Task
Check every line of the data below for the word "full". Copy the ones that have it.
(Given information)
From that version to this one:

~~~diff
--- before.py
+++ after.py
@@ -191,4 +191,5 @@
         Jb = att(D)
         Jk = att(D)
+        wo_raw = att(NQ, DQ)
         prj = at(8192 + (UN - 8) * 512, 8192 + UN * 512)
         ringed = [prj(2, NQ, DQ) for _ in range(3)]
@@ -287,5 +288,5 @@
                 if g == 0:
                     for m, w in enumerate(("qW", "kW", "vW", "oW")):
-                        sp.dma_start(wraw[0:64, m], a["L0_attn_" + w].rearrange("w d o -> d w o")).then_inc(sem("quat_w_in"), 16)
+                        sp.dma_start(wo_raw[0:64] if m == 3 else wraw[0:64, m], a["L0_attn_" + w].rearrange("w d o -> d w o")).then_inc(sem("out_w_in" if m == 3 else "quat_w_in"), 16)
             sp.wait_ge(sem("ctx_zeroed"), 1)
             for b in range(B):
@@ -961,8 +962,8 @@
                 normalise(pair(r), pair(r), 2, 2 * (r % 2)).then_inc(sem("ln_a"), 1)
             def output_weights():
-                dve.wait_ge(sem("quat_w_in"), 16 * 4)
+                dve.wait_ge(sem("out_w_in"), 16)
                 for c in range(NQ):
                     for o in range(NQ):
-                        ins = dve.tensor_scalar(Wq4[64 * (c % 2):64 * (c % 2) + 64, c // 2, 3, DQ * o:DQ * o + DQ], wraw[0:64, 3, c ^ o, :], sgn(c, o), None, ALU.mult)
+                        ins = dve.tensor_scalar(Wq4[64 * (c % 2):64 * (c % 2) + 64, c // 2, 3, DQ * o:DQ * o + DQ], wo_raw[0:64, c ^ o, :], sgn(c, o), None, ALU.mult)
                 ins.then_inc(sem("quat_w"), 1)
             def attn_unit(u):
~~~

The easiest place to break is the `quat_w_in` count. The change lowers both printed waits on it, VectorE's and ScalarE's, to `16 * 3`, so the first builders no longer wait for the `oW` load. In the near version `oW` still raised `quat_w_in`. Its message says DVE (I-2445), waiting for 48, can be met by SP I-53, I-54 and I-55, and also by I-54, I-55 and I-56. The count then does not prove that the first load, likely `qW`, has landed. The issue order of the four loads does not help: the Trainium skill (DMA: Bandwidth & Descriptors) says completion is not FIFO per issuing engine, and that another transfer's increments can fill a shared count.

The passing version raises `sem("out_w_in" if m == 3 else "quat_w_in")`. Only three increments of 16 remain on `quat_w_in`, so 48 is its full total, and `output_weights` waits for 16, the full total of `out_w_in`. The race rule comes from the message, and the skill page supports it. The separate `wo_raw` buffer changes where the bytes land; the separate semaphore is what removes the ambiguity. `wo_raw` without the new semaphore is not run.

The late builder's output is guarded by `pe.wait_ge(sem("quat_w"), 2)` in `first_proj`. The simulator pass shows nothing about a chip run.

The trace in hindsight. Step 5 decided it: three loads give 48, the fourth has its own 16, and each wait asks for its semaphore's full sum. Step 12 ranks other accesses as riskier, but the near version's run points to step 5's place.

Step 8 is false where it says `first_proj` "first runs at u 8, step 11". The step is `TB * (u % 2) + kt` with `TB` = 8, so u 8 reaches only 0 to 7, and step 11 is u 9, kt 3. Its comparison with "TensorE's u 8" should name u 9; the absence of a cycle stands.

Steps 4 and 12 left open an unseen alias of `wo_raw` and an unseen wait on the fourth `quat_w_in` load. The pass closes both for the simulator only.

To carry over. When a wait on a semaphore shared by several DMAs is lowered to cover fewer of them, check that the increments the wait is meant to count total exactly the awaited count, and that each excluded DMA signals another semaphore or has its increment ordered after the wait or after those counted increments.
(End Given information)
Response to the exercise
The passing version raises `sem("out_w_in" if m == 3 else "quat_w_in")`. Only three increments of 16 remain on `quat_w_in`, so 48 is its full total, and `output_weights` waits for 16, the full total of `out_w_in`. The race rule comes from the message, and the skill page supports it. The separate `wo_raw` buffer changes where the bytes land; the separate semaphore is what removes the ambiguity. `wo_raw` without the new semaphore is not run.
The trace in hindsight. Step 5 decided it: three loads give 48, the fourth has its own 16, and each wait asks for its semaphore's full sum. Step 12 ranks other accesses as riskier, but the near version's run points to step 5's place.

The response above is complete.